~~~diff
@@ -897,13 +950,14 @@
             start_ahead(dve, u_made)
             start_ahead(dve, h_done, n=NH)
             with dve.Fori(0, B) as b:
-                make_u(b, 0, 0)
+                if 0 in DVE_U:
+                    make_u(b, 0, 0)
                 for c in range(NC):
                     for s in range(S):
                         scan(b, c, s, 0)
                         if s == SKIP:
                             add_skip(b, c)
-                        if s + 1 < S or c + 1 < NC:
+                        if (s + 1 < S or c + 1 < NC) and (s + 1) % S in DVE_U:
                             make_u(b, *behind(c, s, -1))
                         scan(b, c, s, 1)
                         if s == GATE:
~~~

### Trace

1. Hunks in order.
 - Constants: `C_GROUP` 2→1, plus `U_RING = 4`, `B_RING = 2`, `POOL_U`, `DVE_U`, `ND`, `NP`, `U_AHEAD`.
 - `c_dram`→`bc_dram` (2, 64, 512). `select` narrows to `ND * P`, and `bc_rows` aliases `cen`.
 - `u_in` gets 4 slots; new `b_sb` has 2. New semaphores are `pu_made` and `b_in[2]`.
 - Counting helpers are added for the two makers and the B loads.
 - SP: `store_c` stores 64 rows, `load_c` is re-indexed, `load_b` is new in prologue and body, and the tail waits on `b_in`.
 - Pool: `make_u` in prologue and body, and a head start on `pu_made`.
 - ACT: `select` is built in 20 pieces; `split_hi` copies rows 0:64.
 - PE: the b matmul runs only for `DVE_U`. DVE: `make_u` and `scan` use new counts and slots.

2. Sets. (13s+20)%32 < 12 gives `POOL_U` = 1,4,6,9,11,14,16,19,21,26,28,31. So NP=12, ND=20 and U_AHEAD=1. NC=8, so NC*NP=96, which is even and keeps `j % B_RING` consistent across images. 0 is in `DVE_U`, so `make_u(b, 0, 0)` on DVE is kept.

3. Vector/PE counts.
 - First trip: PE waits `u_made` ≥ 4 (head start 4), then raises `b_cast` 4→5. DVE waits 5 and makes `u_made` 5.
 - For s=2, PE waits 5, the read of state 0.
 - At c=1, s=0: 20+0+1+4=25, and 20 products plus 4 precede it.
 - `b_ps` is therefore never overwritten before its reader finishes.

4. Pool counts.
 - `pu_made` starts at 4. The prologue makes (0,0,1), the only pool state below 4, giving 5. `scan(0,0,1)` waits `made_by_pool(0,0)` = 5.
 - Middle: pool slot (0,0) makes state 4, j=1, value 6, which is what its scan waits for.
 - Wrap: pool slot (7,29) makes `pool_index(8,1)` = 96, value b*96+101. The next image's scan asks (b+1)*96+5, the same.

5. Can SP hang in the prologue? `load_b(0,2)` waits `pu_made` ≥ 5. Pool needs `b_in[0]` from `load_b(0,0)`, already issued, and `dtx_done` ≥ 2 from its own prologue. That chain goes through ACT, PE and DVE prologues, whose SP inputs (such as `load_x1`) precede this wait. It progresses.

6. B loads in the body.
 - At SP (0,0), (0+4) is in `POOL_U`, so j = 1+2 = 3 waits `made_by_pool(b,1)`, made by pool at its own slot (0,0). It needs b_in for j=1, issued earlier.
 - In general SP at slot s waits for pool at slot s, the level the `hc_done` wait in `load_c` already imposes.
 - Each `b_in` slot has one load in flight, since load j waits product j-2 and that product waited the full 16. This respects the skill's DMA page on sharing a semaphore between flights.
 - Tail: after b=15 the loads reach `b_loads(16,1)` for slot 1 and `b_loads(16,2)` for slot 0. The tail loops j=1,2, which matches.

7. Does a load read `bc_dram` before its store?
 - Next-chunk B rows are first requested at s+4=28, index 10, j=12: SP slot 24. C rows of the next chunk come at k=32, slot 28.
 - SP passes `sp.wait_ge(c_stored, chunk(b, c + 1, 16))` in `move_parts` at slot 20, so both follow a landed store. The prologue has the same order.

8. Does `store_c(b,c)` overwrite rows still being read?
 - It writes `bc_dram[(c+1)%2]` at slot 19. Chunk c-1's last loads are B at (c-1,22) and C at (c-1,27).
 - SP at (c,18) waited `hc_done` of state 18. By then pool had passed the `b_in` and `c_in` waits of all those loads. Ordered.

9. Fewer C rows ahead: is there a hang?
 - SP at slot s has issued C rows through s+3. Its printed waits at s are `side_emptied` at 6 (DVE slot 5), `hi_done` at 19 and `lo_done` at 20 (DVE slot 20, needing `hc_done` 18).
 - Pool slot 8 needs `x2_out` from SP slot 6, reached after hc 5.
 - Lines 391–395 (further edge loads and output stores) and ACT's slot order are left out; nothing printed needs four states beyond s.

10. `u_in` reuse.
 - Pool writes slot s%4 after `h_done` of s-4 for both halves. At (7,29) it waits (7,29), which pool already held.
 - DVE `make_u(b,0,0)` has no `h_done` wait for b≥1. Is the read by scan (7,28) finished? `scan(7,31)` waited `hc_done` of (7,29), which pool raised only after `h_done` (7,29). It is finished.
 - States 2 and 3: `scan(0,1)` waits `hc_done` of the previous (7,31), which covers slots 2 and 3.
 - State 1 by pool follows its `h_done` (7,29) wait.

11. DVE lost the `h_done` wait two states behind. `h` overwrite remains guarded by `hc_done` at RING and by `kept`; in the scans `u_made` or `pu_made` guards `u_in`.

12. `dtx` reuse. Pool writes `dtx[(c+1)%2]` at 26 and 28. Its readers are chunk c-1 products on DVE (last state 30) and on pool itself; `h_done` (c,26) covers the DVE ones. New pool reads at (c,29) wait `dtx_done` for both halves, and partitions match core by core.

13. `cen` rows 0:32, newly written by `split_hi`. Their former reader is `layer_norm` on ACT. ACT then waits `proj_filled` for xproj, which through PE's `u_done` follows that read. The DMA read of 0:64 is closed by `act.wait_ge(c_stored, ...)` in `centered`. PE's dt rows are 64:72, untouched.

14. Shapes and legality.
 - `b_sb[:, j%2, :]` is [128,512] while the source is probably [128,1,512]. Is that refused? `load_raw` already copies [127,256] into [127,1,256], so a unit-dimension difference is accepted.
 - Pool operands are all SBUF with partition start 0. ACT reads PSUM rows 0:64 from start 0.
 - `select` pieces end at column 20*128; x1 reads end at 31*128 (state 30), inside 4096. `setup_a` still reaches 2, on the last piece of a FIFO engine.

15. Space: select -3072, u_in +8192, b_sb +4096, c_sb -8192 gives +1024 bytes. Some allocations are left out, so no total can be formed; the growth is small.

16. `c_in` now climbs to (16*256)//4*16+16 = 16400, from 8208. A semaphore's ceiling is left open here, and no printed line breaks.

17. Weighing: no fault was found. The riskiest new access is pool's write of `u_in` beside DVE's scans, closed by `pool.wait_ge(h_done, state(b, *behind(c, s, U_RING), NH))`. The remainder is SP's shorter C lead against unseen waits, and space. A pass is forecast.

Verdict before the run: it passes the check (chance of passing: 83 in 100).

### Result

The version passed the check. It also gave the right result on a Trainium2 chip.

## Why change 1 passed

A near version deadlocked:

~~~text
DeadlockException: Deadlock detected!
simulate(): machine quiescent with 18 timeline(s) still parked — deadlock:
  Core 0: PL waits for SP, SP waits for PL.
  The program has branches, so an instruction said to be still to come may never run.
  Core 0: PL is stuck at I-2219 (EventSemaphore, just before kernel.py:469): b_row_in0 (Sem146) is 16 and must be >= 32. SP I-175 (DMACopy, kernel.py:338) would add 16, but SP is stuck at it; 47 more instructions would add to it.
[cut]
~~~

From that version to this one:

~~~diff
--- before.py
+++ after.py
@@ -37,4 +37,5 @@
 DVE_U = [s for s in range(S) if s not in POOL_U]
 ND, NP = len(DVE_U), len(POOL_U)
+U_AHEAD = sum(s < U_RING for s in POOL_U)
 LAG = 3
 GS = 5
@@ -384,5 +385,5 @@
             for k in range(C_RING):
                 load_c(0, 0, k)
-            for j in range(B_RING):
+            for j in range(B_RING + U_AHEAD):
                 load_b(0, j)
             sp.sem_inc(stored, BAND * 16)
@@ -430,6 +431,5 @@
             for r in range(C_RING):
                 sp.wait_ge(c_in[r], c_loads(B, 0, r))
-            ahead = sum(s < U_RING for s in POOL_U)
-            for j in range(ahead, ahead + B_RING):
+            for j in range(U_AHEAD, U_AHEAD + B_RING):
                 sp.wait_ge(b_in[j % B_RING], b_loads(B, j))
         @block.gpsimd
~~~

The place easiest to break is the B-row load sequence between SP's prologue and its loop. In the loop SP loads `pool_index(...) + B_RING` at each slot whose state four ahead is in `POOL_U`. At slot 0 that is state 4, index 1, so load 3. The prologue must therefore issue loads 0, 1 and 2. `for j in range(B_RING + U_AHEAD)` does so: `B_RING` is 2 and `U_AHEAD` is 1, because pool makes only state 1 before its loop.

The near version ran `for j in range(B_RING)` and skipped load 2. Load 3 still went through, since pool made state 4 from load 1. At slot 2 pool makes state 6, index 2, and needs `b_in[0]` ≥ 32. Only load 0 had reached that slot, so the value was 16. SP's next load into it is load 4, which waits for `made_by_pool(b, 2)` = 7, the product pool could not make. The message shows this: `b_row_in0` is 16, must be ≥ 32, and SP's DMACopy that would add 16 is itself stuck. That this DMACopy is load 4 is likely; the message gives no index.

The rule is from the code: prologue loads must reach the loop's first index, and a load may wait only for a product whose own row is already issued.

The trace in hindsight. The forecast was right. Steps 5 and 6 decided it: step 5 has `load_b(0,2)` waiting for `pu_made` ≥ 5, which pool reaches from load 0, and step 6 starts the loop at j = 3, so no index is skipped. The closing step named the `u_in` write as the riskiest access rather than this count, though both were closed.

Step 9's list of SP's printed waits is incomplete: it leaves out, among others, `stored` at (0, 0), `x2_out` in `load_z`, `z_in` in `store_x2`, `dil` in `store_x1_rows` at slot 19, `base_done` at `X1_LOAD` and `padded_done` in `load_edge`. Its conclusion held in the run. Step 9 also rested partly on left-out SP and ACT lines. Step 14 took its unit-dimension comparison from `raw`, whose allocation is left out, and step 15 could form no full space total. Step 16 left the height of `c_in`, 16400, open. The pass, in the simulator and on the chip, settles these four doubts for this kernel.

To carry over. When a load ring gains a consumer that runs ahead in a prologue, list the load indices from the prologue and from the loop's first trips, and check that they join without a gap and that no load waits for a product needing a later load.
========
**Aim of the exercise:**
Every line above from the line with "(2, 64, 512)." to the line with "2. Sets. (13s+20)%32", both included, must be reproduced exactly, and no other line may appear.

**Response for this exercise:**
 - `c_dram`→`bc_dram` (2, 64, 512). `select` narrows to `ND * P`, and `bc_rows` aliases `cen`.
 - `u_in` gets 4 slots; new `b_sb` has 2. New semaphores are `pu_made` and `b_in[2]`.
 - Counting helpers are added for the two makers and the B loads.
 - SP: `store_c` stores 64 rows, `load_c` is re-indexed, `load_b` is new in prologue and body, and the tail waits on `b_in`.
 - Pool: `make_u` in prologue and body, and a head start on `pu_made`.
 - ACT: `select` is built in 20 pieces; `split_hi` copies rows 0:64.
 - PE: the b matmul runs only for `DVE_U`. DVE: `make_u` and `scan` use new counts and slots.

2. Sets. (13s+20)%32 < 12 gives `POOL_U` = 1,4,6,9,11,14,16,19,21,26,28,31. So NP=12, ND=20 and U_AHEAD=1. NC=8, so NC*NP=96, which is even and keeps `j % B_RING` consistent across images. 0 is in `DVE_U`, so `make_u(b, 0, 0)` on DVE is kept.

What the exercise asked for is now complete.